Ministerie van Landbouw, Natuurbeheer en Visserij

De Voorzitter van de Tweede Kamer der Staten-Generaal Postbus 20018
2500 EA Den Haag
uw brief van

uw kenmerk

ons kenmerk
2001.2111
datum
15-06-2001

onderwerp
BSE in Nederland
doorkiesnummer

bijlagen

Geachte Voorzitter,

Tijdens het Algemeen Overleg van 14 juni 2001 heb ik reeds melding gemaakt van een nieuw geval van BSE. Hierbij doe ik u, mede namens de minister van Volksgezondheid, Welzijn en Sport, nadere informatie toekomen omtrent dit nieuwe geval. Dit betreft het tiende geval van BSE in Nederland in 2001. Het totaal aantal gevallen dat sinds 1997 in Nederland is vastgesteld komt daarmee op 18.

up

datum
15-06-2001

kenmerk
2001.2111

bijlage

Het rund was gehuisvest op een bedrijf in Barneveld, provincie Gelderland, het dier was geboren op 30 december 1994.

Het betreffende rund had enige tijd geleden op het bedrijf een trauma opgelopen aan één van de achterpoten. In verband met de mond- en klauwzeer epidemie had de veehouder langer gewacht dan normaal met het consulteren van de dierenarts. Naar de mening van de dierenarts was , toen hij het bedrijf bezocht, het dier reeds te slecht om nog weer te kunnen herstellen. Het dier is daarom gedood en vervolgens afgevoerd naar de destructor te Bergum. Het rund vertoonde op het moment van het bezoek geen afwijkende hersenverschijnselen.

Op 6 juni 2001 heeft de Keuringsdienst van Waren een hersenmonster genomen en dit op 7 juni verzonden naar ID-lelystad. Op 8 juni heeft ID-Lelystad aan de RVV gemeld dat het betreffende monster positief was bevonden.
Een specialistenteam (bestaande uit de practicus, een dierenarts van de GD en een dierenarts van de RVV) heeft vervolgens het bedrijf op 9 juni bezocht.

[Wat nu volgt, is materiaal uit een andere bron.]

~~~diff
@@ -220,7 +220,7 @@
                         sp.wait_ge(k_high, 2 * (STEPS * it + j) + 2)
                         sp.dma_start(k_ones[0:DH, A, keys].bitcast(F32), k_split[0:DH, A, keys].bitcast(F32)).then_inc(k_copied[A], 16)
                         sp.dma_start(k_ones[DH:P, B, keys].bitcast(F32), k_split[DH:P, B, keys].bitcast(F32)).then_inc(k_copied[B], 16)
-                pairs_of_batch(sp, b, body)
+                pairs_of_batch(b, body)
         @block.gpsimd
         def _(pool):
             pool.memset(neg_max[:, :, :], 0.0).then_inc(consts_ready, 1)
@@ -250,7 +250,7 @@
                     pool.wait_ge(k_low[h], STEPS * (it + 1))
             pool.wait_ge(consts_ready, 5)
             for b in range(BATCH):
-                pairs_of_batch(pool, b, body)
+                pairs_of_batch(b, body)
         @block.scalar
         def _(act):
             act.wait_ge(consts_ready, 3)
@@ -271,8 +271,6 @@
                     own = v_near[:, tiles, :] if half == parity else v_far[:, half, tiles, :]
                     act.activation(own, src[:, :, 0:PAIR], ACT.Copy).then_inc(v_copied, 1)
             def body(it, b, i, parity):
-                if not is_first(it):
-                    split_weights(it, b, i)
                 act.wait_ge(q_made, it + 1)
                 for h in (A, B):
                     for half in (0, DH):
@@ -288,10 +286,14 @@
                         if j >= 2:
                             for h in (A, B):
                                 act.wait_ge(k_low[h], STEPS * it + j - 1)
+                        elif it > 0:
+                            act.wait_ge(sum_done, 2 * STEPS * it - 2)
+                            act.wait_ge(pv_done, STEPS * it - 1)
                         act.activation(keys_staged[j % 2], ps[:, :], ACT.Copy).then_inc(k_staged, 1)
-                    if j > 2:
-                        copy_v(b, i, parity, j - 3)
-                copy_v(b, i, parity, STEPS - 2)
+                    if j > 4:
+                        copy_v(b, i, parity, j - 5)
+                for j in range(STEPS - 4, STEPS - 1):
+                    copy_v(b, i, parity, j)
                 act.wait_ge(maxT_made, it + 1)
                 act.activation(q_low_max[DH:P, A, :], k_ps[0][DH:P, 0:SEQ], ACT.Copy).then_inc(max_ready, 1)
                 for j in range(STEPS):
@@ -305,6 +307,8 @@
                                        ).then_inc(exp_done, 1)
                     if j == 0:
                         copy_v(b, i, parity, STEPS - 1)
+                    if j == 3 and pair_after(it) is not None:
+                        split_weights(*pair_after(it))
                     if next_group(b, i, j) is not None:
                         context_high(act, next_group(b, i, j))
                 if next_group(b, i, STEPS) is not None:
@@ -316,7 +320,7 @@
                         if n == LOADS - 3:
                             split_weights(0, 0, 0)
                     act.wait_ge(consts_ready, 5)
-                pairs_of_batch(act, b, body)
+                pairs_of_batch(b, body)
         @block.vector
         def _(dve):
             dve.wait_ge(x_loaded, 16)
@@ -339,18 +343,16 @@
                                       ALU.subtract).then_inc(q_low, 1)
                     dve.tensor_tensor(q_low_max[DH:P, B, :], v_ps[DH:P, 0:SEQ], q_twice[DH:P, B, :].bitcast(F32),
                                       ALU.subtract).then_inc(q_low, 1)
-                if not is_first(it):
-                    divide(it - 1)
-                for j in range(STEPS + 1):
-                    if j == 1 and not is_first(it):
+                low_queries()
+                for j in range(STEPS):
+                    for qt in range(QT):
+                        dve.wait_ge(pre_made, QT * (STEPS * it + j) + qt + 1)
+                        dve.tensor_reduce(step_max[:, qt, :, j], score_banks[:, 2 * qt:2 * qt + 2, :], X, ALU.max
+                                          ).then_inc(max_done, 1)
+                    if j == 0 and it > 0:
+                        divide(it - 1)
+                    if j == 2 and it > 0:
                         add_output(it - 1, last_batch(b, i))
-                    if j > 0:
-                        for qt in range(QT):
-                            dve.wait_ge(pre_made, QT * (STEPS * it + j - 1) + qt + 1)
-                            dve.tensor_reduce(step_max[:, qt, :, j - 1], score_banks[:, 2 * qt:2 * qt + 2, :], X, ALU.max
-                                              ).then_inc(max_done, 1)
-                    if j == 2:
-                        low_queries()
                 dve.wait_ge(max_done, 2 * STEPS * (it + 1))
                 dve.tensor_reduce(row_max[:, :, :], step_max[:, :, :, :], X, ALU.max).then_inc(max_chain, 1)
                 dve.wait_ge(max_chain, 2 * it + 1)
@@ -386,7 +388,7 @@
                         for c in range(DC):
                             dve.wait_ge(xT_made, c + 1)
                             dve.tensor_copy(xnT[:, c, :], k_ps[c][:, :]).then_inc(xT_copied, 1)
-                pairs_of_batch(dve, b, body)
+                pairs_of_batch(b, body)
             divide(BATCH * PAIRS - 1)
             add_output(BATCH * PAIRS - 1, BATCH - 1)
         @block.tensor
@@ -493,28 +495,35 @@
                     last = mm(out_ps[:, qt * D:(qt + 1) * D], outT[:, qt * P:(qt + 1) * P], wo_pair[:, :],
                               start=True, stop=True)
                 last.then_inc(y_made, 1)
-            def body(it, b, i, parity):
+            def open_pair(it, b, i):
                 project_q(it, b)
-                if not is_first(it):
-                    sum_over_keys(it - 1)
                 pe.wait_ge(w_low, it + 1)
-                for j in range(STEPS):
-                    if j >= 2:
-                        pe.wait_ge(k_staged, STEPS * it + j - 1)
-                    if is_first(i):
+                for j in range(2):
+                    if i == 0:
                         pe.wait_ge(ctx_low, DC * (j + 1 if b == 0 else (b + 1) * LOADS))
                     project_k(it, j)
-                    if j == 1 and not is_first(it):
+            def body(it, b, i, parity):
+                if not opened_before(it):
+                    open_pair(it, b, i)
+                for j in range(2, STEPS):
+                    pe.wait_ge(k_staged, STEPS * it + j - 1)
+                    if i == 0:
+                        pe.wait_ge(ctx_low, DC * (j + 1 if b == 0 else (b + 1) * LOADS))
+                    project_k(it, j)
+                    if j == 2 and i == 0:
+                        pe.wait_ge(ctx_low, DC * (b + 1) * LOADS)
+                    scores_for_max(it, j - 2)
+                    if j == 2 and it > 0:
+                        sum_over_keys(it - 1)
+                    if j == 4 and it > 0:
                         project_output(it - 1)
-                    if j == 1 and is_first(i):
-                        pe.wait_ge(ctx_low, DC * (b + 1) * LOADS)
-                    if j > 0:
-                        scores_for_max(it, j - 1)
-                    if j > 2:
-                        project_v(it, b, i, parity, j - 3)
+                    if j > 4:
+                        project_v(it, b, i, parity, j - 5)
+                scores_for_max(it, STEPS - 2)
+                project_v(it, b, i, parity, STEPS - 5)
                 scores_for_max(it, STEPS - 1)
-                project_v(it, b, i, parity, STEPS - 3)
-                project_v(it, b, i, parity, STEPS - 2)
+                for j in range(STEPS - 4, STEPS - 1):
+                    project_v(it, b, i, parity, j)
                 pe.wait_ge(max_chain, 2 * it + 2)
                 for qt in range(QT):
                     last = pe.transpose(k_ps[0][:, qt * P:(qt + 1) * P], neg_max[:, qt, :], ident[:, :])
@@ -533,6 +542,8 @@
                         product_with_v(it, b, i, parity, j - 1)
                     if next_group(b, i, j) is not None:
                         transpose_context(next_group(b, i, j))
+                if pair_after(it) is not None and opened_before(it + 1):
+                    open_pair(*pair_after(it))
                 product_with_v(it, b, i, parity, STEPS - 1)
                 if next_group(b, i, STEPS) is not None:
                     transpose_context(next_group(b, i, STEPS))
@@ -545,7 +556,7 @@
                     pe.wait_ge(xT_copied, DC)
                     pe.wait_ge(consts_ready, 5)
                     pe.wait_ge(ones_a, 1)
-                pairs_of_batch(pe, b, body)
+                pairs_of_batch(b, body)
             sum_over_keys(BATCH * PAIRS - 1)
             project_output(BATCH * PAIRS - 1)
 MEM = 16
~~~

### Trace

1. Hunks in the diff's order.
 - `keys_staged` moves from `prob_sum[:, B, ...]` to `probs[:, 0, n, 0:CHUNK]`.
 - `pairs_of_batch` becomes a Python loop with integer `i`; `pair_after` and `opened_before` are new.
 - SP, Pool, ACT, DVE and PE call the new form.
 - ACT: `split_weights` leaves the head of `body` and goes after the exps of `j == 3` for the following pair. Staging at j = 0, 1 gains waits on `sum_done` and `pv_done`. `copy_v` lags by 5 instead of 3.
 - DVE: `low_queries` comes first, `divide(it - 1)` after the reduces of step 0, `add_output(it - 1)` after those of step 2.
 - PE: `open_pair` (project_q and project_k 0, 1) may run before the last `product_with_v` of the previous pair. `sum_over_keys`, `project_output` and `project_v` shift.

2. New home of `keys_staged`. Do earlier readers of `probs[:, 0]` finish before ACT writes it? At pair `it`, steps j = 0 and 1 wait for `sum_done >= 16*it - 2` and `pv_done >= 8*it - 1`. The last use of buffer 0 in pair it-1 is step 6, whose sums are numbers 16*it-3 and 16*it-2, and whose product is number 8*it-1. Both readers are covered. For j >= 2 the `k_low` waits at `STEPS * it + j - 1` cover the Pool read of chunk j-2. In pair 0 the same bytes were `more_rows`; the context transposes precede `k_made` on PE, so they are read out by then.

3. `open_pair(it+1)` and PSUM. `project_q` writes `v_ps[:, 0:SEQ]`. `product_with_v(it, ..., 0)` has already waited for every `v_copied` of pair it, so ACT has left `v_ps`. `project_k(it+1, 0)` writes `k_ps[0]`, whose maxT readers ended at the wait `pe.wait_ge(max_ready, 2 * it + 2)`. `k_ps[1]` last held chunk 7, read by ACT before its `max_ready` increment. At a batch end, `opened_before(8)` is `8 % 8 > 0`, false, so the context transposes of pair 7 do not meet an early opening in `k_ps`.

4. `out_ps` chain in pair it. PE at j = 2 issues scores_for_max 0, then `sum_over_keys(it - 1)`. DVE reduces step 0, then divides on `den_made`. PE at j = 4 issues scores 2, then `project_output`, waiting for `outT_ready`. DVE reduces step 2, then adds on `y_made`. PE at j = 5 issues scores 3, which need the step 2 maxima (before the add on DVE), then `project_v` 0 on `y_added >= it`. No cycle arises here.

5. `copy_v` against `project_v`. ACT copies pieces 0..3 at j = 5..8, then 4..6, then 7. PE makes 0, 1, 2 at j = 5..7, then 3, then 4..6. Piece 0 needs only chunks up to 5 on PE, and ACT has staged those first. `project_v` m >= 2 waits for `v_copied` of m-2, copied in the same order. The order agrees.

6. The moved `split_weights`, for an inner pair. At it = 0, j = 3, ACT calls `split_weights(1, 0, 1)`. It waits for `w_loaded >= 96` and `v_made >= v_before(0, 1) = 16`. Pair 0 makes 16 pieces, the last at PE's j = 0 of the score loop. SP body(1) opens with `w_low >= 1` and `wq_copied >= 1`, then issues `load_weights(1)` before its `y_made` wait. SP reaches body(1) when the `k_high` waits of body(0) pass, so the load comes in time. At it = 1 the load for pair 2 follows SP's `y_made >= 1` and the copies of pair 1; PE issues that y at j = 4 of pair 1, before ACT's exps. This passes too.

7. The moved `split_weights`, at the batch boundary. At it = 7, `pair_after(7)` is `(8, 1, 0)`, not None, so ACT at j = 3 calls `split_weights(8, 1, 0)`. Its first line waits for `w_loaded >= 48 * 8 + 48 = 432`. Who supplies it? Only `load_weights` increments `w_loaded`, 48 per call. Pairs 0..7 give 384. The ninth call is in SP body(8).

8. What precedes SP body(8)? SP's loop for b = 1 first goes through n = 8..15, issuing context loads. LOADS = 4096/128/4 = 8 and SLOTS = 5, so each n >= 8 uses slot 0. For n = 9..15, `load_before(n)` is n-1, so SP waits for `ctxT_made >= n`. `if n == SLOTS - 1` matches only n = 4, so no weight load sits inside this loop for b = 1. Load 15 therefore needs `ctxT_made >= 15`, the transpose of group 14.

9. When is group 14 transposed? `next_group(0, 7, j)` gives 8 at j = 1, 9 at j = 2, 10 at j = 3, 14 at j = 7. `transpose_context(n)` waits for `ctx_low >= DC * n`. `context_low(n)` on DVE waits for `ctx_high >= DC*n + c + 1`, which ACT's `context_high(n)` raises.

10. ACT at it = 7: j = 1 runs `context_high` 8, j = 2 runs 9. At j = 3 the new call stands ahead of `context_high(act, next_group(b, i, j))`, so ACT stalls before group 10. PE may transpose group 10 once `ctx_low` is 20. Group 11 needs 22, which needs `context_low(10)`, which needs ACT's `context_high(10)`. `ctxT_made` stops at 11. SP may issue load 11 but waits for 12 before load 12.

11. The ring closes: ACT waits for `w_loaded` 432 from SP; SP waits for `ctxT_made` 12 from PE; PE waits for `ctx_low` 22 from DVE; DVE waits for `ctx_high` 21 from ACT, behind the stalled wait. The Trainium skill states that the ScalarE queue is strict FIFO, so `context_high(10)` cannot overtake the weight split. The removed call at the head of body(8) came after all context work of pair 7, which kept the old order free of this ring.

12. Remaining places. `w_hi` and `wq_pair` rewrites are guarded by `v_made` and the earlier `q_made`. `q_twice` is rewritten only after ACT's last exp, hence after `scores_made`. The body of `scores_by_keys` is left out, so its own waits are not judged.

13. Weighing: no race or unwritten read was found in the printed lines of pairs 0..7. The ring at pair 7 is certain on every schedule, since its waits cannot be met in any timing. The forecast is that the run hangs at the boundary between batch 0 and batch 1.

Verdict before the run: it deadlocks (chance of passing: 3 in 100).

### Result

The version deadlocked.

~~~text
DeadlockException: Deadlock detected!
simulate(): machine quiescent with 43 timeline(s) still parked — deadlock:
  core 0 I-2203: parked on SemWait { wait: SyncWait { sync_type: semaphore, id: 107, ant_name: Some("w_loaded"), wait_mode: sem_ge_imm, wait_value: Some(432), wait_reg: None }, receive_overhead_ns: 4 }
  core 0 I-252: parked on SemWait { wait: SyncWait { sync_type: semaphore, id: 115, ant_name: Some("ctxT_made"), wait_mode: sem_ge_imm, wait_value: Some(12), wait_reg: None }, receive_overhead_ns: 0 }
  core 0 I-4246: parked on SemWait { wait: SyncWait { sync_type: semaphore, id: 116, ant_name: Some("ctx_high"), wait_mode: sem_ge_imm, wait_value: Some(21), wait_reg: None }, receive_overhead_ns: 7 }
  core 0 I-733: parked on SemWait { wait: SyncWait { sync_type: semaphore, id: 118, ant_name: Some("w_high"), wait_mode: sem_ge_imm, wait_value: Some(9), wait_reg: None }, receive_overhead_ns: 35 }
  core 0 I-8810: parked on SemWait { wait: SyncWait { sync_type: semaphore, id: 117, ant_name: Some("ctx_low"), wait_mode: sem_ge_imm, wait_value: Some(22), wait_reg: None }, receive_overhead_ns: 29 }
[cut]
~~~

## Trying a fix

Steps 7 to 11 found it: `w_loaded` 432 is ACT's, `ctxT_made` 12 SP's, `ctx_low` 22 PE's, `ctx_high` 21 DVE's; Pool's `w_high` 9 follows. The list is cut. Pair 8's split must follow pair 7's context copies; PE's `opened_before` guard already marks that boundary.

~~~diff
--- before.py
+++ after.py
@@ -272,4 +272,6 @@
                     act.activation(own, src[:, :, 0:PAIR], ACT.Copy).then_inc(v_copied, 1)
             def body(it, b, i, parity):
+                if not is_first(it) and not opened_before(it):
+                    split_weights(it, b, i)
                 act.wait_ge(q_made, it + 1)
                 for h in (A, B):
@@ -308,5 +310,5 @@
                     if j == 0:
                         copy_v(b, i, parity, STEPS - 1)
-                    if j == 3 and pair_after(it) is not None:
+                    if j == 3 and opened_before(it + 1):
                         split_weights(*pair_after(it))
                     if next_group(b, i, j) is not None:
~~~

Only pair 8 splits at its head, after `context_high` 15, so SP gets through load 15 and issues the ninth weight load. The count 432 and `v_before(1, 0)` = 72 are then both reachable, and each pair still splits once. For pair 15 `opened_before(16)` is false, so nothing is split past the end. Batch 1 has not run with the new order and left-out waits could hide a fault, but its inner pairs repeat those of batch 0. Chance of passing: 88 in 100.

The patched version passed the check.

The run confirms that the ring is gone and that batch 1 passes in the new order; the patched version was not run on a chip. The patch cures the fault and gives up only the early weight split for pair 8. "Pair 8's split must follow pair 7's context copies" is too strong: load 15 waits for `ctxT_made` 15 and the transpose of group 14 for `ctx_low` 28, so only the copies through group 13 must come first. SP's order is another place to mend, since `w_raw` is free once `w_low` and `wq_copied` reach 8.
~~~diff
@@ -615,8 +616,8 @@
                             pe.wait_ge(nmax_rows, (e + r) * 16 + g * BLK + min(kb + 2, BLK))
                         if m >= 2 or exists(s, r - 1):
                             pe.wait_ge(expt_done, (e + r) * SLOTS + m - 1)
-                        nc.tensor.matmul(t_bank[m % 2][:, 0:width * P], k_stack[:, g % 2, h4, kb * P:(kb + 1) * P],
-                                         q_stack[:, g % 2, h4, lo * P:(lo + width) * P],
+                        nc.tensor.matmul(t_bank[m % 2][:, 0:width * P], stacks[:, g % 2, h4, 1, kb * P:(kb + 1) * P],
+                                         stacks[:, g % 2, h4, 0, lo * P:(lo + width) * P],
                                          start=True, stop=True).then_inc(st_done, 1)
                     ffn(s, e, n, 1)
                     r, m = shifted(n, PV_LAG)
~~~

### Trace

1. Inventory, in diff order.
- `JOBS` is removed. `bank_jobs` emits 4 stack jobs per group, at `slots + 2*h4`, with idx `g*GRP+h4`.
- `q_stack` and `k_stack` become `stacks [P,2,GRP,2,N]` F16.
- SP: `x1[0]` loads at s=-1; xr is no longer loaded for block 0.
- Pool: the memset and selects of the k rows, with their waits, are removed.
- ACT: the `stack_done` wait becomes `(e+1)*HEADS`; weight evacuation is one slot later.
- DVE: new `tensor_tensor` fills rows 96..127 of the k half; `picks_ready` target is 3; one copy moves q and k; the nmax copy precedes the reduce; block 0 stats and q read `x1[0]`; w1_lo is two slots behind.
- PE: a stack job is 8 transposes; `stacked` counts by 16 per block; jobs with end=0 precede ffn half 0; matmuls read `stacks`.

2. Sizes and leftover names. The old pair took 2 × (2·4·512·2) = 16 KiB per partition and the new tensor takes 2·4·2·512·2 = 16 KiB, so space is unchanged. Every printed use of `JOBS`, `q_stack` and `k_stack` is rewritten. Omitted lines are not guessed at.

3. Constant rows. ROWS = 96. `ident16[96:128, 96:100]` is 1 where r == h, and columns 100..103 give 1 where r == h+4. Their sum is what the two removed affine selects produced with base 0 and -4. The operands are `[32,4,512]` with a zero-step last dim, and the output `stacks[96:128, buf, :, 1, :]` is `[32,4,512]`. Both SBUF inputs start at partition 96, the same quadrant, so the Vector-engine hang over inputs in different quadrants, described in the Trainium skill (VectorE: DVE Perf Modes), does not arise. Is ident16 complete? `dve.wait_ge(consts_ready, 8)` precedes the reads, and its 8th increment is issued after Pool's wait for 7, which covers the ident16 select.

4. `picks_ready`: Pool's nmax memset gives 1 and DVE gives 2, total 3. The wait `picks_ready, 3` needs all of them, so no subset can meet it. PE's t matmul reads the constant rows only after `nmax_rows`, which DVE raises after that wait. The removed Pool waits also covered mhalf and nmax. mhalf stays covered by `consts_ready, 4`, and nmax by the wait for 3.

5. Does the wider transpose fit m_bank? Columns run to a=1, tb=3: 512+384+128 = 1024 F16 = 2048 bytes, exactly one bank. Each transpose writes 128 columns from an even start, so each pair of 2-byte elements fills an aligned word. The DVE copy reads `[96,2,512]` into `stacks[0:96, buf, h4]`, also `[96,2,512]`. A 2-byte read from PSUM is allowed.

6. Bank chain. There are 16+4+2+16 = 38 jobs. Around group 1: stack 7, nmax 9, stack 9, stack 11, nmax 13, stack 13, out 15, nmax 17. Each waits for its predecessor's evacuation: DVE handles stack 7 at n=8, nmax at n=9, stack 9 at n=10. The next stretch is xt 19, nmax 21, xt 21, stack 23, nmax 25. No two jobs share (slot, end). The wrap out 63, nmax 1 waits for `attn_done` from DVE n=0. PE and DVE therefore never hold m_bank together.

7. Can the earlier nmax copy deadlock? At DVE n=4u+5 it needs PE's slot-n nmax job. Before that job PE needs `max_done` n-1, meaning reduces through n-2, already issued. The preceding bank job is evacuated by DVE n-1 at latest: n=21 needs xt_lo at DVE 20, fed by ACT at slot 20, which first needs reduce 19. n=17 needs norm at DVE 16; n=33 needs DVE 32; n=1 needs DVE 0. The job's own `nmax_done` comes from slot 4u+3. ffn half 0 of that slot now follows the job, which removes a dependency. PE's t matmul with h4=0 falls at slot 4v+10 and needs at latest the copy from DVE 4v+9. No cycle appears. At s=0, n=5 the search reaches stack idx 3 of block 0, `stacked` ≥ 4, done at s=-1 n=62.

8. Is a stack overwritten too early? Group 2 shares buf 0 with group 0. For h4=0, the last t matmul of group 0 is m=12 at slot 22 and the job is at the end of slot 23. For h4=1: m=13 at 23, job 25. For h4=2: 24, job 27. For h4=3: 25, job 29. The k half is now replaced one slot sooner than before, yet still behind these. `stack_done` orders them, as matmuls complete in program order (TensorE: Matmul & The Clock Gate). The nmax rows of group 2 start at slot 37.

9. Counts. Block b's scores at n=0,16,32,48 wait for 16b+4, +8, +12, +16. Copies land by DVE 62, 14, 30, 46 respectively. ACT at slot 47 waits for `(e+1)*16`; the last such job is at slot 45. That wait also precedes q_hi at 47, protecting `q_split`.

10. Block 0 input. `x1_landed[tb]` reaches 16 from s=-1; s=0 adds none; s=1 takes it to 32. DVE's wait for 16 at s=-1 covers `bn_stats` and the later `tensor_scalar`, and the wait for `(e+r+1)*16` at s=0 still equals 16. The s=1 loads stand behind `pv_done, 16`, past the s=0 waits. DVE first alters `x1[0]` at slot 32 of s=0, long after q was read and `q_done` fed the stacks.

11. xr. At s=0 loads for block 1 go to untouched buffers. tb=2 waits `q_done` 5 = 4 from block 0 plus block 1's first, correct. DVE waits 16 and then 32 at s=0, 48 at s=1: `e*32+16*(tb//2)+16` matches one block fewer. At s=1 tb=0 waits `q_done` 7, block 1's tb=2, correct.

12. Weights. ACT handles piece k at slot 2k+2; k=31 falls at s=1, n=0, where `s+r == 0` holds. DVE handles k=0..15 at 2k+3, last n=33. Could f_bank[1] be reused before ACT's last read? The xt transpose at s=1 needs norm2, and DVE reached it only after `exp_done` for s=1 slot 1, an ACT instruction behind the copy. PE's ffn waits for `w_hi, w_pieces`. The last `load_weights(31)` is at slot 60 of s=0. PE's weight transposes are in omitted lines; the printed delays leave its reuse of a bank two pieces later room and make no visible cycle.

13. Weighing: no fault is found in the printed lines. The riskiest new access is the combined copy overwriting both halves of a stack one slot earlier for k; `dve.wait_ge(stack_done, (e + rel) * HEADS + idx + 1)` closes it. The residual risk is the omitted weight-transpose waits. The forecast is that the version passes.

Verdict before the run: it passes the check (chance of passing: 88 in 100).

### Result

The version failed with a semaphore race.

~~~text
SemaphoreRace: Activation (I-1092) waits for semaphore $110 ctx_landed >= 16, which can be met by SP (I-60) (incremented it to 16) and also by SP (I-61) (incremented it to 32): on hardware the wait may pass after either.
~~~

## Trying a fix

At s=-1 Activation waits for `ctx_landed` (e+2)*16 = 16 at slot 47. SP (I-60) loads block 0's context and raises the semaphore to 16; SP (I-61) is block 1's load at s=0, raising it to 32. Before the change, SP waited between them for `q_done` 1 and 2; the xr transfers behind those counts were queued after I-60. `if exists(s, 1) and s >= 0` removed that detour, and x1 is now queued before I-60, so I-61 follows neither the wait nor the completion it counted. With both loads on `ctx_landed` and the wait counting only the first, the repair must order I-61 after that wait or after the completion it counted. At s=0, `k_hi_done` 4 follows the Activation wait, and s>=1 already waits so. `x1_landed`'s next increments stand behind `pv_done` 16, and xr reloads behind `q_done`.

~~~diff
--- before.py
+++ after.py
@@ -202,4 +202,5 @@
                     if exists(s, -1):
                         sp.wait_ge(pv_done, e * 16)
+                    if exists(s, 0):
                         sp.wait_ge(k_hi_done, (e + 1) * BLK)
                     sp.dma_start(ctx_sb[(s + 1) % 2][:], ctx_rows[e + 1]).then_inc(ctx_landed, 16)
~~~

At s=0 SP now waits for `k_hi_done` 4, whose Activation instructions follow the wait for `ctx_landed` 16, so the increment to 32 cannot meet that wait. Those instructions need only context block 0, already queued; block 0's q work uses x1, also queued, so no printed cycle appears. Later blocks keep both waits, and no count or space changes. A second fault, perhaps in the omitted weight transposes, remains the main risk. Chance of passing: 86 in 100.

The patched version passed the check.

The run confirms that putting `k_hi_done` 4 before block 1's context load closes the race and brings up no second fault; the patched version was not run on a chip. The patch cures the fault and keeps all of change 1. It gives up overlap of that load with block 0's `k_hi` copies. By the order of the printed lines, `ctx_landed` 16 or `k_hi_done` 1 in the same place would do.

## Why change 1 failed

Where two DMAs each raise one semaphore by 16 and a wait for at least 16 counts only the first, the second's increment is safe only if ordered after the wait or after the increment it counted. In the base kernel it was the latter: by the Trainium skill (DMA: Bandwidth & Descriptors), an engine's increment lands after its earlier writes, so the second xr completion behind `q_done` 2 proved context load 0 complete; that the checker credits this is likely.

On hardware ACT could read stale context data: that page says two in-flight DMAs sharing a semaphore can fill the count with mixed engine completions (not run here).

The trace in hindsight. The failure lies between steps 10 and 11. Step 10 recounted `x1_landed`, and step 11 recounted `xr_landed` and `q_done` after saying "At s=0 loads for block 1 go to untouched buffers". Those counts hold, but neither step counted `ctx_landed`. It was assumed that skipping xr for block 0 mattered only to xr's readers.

Tijdens het onderzoek van het specialistenteam waren op het bedrijf 44 melkkoeien aanwezig, inclusief het verdachte dier, 5 stuks jongvee en 7 kalveren. Bij deze aanwezige runderen zijn geen verschijnselen van BSE waargenomen.
Het besmette rund was geboren en getogen op dit bedrijf. Het bedrijf is direct verdacht verklaard en geblokkeerd.

Tracering
Direct nadat het bedrijf verdacht is verklaard is een onderzoek gestart naar de verblijfplaats van nakomelingen van het rund en naar runderen uit het geboorte- en voedercohort.
Het betreffende rund heeft 5 nakomelingen gehad. Hiervan zijn er 2 doodgemeld, verblijven er 2 op een ander bedrijf in Nederland en is er 1 geëxporteerd.

Het geboortecohort bestond uit 75 runderen. Hiervan waren er reeds 56 geslacht, waren er nog 5 aanwezig op het betreffende bedrijf, verblijven er 3 runderen op een ander bedrijf in Nederland, zijn er 7 doodgemeld door het I&R-systeem en zijn 4 runderen geëxporteerd.

Het voedercohort bestond, naast uit de eerder vermelde runderen die onder het geboortecohort vielen, uit 64 runderen. Hiervan waren er reeds 35 runderen geslacht, zijn er nog 12 aanwezig op het betreffende bedrijf, verblijven er 4 runderen op een ander bedrijf in Nederland, zijn er 6 doodgemeld door het I&R-systeem en zijn 7 runderen geëxporteerd.

Op 14 juni 2001, aan het eind van de middag, is de positieve snelle-BSE-test bevestigd door het histopathologisch en immuun-histochemisch onderzoek.

De op het bedrijf nog aanwezige runderen zijn 14 juni 2001 overgenomen en op 15 juni geruimd. Al deze runderen worden onderzocht op BSE.

De Algemene Inspectiedienst zal een onderzoek instellen naar het veevoederspoor en de in het I&R-doodgemelde runderen en de runderen waarvan de verblijfplaats nog onbekend is.

Zowel de Europese Commissie als de overige lidstaten en de landen waarnaar 12 dieren zijn geëxporteerd zullen over dit BSE-geval worden geïnformeerd.

Zodra meer gegevens bekend zijn zal ik u nader informeren.